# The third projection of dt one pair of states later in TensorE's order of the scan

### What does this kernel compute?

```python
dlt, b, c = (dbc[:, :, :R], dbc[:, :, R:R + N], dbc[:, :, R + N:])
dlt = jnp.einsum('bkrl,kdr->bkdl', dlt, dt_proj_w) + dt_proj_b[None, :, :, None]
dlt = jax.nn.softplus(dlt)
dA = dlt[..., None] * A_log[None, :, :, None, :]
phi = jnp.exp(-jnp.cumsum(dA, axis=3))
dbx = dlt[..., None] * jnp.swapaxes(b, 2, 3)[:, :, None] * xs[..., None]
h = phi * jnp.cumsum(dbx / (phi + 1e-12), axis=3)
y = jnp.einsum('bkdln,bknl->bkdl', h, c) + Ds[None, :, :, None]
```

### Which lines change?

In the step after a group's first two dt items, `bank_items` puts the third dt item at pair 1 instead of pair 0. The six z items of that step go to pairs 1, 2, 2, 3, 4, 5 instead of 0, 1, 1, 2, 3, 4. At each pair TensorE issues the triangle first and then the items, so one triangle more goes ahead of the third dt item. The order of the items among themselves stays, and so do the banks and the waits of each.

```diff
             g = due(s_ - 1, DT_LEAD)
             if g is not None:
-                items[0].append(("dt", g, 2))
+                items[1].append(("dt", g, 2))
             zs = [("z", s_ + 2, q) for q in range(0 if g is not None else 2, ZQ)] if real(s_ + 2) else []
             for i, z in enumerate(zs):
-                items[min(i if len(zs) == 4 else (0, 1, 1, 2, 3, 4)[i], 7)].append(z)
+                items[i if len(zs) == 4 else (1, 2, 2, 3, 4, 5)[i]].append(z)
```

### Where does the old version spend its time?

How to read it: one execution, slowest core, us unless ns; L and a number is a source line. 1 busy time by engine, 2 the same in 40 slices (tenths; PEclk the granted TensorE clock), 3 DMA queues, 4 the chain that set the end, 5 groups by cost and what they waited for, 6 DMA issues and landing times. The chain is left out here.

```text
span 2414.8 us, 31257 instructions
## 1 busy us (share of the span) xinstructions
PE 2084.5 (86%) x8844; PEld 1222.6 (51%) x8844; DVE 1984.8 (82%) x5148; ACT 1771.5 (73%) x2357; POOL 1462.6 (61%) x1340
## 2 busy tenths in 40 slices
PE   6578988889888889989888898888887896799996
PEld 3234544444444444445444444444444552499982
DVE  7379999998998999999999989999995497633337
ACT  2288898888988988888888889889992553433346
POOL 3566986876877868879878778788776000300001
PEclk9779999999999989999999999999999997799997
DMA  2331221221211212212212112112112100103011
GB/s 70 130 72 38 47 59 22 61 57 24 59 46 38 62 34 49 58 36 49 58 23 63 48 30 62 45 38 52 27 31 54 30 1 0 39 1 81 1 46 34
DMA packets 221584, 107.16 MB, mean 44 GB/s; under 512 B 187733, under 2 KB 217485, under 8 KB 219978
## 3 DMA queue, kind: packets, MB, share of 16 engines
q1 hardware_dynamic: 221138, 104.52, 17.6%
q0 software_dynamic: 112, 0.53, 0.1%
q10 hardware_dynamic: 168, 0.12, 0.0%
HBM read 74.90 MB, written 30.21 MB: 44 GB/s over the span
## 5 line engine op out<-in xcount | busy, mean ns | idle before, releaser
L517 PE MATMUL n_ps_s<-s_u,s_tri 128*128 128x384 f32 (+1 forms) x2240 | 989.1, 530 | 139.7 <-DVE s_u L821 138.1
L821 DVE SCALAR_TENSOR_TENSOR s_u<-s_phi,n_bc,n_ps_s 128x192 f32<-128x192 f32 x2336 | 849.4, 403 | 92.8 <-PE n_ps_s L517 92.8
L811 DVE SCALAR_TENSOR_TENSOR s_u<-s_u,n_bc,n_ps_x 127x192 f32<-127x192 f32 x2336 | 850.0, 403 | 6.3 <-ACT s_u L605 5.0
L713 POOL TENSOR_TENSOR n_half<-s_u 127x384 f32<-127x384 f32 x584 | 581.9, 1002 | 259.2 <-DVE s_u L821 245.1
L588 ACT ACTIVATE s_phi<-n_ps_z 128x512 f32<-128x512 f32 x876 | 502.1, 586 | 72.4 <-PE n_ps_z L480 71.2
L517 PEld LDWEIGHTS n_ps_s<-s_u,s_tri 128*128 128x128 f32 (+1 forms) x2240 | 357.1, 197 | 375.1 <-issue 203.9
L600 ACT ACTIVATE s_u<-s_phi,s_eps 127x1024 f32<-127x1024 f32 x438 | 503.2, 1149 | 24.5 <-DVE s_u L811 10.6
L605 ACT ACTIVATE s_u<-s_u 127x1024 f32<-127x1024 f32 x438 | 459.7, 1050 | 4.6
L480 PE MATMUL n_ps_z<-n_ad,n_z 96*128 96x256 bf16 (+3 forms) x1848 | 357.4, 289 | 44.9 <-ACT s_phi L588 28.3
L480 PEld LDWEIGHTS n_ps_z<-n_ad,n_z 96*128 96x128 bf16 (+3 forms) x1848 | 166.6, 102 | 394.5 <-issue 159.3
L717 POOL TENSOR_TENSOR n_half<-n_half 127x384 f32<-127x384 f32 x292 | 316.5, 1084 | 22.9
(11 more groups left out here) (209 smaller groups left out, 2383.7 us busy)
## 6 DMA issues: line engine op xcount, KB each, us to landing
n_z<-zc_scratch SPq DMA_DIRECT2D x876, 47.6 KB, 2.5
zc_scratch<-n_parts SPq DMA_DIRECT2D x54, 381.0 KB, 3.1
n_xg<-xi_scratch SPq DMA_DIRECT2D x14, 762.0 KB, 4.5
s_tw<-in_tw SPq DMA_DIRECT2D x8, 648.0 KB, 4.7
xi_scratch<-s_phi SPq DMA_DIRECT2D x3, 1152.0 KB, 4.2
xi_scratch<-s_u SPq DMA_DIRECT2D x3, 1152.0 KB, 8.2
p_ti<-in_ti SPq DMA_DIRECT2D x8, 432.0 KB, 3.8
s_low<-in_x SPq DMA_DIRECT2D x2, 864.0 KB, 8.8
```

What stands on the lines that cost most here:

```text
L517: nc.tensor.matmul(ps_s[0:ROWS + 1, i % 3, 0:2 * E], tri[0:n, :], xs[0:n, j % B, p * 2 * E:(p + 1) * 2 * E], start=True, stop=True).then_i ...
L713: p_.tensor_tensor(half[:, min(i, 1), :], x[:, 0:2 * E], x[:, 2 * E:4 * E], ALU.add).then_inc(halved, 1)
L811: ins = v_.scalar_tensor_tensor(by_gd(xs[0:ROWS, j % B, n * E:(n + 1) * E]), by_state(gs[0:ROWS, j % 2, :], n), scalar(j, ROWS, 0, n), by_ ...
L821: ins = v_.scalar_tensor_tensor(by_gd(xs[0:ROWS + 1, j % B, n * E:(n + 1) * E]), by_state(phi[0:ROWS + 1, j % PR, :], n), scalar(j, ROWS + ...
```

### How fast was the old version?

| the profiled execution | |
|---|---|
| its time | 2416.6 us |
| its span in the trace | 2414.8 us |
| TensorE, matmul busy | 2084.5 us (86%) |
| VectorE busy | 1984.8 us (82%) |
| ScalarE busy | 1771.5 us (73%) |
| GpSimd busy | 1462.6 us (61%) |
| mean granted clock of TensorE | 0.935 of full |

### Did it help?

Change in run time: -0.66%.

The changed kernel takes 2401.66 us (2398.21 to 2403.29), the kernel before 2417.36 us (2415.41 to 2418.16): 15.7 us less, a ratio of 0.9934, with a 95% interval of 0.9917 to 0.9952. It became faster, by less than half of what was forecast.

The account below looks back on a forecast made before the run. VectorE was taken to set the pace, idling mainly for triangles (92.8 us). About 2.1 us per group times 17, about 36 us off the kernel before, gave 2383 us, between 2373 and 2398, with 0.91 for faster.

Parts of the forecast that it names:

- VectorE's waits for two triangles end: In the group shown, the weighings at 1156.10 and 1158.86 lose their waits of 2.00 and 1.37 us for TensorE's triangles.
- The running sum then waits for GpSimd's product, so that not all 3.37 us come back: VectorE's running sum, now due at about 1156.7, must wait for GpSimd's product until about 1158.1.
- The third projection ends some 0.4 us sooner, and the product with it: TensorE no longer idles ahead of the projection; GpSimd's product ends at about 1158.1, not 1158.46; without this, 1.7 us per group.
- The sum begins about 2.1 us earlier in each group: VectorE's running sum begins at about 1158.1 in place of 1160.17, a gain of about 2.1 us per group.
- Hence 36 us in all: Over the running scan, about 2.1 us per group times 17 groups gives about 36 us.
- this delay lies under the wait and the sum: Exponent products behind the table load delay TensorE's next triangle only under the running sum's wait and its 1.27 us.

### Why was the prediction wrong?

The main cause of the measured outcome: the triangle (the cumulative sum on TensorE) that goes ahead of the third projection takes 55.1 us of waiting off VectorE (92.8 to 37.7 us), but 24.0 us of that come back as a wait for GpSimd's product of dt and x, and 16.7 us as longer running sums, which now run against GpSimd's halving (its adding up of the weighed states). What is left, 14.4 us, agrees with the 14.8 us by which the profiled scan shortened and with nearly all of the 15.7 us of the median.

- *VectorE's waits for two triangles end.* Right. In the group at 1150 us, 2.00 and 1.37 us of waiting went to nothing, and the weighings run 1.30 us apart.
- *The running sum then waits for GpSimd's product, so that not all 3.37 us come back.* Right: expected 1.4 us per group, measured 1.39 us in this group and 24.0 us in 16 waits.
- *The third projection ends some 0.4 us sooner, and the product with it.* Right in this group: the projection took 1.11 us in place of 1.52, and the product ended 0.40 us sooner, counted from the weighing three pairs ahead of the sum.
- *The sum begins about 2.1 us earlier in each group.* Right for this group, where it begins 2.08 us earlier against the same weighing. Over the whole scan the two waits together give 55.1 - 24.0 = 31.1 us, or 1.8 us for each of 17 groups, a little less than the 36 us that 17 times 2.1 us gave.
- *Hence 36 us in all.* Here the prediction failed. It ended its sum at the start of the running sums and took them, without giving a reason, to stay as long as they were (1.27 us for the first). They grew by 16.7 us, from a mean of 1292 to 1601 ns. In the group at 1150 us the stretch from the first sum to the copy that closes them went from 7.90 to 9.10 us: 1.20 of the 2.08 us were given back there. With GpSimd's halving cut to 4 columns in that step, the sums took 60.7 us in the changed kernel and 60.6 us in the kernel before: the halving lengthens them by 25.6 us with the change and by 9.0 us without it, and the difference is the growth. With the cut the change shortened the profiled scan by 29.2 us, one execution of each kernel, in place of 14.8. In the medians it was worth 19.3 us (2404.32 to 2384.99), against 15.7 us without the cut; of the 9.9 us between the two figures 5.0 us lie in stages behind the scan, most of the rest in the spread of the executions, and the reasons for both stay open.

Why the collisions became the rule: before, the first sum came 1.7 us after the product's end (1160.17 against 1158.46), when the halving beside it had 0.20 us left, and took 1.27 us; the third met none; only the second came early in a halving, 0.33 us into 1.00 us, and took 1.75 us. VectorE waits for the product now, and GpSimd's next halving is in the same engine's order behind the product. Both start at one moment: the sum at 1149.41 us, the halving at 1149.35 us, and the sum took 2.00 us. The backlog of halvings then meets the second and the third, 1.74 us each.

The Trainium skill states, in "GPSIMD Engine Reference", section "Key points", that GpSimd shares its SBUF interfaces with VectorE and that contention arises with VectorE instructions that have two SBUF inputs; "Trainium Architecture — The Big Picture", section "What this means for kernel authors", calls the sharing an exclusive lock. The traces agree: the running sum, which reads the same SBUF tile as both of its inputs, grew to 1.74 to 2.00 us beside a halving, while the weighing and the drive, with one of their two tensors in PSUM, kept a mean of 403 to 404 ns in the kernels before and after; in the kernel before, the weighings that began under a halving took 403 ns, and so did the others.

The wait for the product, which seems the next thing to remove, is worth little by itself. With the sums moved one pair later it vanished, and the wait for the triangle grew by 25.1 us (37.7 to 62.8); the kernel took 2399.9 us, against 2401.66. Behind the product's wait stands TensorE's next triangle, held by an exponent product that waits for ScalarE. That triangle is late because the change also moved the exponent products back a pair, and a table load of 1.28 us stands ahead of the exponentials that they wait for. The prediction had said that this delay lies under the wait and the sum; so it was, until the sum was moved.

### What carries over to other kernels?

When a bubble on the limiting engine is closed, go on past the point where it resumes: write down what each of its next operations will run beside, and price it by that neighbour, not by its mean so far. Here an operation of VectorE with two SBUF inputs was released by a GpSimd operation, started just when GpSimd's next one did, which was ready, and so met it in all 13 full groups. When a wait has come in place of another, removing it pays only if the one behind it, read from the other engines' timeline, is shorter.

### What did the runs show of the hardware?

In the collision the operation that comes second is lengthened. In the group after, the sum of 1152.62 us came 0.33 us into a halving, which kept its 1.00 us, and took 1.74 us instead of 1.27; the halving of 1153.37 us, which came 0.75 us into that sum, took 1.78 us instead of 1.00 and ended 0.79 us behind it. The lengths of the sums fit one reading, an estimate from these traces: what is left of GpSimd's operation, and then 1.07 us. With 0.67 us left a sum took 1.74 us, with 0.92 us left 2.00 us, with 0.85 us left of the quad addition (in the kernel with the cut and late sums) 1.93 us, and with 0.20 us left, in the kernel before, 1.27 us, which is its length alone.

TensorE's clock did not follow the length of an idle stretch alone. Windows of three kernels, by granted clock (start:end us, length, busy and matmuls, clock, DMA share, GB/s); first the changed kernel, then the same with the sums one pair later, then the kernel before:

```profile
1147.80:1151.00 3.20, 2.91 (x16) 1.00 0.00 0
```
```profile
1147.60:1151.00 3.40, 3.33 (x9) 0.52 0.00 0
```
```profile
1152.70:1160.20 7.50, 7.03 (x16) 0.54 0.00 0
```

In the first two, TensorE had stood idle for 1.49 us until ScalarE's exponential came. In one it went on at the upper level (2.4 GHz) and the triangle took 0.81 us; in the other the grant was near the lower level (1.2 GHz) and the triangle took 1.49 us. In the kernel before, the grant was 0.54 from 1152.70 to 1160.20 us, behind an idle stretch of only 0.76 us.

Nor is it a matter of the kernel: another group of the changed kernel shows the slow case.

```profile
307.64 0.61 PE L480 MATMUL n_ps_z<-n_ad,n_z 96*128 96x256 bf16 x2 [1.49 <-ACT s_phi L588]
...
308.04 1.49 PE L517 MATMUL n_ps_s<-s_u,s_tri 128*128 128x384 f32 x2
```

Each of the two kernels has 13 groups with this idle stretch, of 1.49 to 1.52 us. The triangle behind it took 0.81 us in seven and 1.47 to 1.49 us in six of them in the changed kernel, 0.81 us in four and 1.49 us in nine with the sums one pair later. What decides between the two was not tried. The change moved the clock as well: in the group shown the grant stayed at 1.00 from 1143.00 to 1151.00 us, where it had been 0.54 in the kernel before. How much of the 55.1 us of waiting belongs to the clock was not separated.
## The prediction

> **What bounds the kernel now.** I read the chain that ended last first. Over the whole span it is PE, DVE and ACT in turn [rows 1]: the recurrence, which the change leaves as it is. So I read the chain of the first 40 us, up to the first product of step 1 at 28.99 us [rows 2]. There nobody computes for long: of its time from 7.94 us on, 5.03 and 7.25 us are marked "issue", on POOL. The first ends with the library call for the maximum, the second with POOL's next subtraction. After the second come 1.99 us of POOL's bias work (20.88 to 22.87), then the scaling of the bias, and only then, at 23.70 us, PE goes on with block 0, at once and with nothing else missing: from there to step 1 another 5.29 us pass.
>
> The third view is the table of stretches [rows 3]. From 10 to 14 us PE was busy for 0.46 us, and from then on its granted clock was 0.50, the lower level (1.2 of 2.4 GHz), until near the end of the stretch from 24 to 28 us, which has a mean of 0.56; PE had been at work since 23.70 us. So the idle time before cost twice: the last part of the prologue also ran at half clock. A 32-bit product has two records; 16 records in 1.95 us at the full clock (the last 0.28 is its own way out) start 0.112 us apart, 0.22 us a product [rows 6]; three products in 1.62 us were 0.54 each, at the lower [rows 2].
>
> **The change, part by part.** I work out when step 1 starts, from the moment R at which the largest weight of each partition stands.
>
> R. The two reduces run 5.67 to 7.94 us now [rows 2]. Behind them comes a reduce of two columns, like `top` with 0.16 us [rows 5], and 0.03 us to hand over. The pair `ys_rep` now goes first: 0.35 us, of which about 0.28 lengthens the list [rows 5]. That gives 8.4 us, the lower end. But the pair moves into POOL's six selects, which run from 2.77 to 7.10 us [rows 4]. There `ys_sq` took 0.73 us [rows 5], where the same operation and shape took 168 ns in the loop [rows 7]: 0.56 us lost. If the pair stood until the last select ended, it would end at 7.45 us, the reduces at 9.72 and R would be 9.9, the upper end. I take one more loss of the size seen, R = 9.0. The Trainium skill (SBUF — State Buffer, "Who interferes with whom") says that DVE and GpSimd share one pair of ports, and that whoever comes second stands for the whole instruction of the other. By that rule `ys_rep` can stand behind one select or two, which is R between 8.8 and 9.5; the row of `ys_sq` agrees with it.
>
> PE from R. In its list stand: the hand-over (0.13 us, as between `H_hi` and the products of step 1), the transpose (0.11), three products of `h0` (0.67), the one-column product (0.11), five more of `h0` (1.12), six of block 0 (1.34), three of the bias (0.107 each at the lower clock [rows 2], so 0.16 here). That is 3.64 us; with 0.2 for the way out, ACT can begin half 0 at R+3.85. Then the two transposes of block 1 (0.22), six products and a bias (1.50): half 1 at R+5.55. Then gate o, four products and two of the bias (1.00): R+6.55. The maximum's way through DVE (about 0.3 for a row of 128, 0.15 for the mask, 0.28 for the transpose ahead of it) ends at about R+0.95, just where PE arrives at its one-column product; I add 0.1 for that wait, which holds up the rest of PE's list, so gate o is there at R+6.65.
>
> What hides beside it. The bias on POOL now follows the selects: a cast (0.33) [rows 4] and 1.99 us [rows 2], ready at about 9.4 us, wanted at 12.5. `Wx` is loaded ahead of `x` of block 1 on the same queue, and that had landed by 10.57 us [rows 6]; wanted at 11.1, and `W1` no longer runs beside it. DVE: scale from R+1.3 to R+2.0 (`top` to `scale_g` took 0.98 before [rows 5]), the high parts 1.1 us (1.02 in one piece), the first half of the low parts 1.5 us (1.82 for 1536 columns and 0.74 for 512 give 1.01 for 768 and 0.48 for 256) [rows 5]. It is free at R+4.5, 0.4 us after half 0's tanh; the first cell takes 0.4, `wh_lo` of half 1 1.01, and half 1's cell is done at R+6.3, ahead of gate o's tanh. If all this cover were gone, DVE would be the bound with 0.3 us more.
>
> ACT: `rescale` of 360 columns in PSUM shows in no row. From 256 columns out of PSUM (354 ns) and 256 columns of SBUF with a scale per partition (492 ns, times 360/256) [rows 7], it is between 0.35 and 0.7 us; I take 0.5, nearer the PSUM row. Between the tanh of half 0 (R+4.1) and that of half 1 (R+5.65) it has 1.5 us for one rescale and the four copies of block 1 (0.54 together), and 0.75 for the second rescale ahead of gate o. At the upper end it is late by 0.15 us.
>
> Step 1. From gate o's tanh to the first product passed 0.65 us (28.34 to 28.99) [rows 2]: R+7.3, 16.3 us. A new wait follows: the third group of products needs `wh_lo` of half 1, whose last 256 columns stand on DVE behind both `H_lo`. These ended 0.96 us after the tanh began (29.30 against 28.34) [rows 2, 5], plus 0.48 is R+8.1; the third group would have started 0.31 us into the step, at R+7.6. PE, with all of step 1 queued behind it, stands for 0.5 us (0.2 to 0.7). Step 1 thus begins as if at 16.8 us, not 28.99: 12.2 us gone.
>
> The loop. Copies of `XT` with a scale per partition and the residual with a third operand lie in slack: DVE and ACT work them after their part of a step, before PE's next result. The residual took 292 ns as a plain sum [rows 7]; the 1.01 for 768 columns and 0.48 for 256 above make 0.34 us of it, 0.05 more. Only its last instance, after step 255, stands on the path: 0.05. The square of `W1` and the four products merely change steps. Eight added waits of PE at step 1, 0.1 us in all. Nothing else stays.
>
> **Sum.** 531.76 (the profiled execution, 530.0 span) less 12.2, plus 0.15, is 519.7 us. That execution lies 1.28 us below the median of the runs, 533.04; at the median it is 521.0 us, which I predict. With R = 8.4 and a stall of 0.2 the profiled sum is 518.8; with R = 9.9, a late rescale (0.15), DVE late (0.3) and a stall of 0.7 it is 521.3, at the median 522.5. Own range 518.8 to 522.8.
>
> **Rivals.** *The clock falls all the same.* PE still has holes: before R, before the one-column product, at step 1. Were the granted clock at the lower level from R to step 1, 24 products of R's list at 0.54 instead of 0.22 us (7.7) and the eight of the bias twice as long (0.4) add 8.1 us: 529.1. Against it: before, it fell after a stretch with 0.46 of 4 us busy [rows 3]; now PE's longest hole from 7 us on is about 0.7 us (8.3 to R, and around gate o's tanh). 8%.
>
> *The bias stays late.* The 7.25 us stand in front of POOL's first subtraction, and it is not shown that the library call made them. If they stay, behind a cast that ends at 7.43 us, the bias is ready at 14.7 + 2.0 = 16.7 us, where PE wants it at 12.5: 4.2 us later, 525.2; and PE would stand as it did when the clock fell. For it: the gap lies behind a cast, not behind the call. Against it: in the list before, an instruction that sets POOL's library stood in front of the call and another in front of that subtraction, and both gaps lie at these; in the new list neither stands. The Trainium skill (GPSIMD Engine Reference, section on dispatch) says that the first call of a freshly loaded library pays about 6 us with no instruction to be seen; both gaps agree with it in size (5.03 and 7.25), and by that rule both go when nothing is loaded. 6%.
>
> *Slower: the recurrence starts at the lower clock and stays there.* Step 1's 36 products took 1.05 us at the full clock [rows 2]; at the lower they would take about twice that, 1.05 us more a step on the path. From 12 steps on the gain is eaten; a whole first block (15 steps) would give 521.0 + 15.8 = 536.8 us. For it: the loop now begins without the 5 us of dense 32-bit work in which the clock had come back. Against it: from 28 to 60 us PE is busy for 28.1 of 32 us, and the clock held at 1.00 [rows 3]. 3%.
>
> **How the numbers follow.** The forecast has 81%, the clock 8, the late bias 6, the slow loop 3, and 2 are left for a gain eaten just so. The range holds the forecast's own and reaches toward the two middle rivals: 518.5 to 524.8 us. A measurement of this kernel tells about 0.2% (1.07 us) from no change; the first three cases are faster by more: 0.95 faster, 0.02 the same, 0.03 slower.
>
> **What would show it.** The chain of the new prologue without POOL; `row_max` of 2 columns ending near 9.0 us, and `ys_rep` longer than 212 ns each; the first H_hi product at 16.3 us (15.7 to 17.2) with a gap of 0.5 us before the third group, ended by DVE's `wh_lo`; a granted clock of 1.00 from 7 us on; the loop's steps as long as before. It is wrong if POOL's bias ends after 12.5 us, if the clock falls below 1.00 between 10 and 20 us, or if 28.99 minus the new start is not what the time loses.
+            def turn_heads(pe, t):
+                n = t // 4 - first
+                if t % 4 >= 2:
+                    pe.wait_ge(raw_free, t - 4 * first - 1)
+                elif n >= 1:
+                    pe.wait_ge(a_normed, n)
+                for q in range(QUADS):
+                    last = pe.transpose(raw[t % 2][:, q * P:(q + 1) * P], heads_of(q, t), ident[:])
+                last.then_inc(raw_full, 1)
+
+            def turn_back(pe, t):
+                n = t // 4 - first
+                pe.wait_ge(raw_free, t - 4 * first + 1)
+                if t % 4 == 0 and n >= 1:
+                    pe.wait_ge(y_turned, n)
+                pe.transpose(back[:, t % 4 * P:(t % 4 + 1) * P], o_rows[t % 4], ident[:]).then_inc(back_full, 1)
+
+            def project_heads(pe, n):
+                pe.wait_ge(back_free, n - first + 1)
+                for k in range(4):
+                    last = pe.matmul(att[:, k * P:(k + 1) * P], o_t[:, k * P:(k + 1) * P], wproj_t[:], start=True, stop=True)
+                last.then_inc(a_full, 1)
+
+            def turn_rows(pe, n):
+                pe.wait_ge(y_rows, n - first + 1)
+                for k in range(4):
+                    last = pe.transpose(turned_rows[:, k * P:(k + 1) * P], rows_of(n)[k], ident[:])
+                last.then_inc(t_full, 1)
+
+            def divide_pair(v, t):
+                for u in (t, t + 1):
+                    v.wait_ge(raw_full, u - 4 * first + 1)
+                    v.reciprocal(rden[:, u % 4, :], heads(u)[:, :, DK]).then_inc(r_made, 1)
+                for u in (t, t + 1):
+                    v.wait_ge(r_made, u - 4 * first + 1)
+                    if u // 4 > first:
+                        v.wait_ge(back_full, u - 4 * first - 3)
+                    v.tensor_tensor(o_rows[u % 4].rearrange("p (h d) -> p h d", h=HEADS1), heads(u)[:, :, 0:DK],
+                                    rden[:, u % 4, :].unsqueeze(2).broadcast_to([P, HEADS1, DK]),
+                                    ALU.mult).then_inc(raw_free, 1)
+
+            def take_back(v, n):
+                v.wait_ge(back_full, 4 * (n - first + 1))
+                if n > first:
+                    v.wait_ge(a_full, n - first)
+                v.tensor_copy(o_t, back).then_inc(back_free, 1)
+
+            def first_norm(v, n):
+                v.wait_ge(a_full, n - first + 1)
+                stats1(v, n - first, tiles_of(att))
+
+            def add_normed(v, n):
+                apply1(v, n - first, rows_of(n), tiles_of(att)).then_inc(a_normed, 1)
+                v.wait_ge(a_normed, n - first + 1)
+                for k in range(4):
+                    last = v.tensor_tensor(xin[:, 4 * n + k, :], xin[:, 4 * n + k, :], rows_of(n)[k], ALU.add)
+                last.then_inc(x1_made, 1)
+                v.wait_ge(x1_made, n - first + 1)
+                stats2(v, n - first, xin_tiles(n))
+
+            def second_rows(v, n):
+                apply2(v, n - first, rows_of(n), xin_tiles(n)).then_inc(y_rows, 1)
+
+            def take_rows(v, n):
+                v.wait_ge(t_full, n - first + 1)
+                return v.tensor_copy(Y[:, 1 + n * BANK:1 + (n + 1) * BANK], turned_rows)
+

+++

What to work on:
Taking the entries above, print exactly the lines starting at the line with "The main cause" and ending at the line with "- *The sum begins", both included.

Response to this task:
The main cause of the measured outcome: the triangle (the cumulative sum on TensorE) that goes ahead of the third projection takes 55.1 us of waiting off VectorE (92.8 to 37.7 us), but 24.0 us of that come back as a wait for GpSimd's product of dt and x, and 16.7 us as longer running sums, which now run against GpSimd's halving (its adding up of the weighed states). What is left, 14.4 us, agrees with the 14.8 us by which the profiled scan shortened and with nearly all of the 15.7 us of the median.

- *VectorE's waits for two triangles end.* Right. In the group at 1150 us, 2.00 and 1.37 us of waiting went to nothing, and the weighings run 1.30 us apart.
- *The running sum then waits for GpSimd's product, so that not all 3.37 us come back.* Right: expected 1.4 us per group, measured 1.39 us in this group and 24.0 us in 16 waits.
- *The third projection ends some 0.4 us sooner, and the product with it.* Right in this group: the projection took 1.11 us in place of 1.52, and the product ended 0.40 us sooner, counted from the weighing three pairs ahead of the sum.
- *The sum begins about 2.1 us earlier in each group.* Right for this group, where it begins 2.08 us earlier against the same weighing. Over the whole scan the two waits together give 55.1 - 24.0 = 31.1 us, or 1.8 us for each of 17 groups, a little less than the 36 us that 17 times 2.1 us gave.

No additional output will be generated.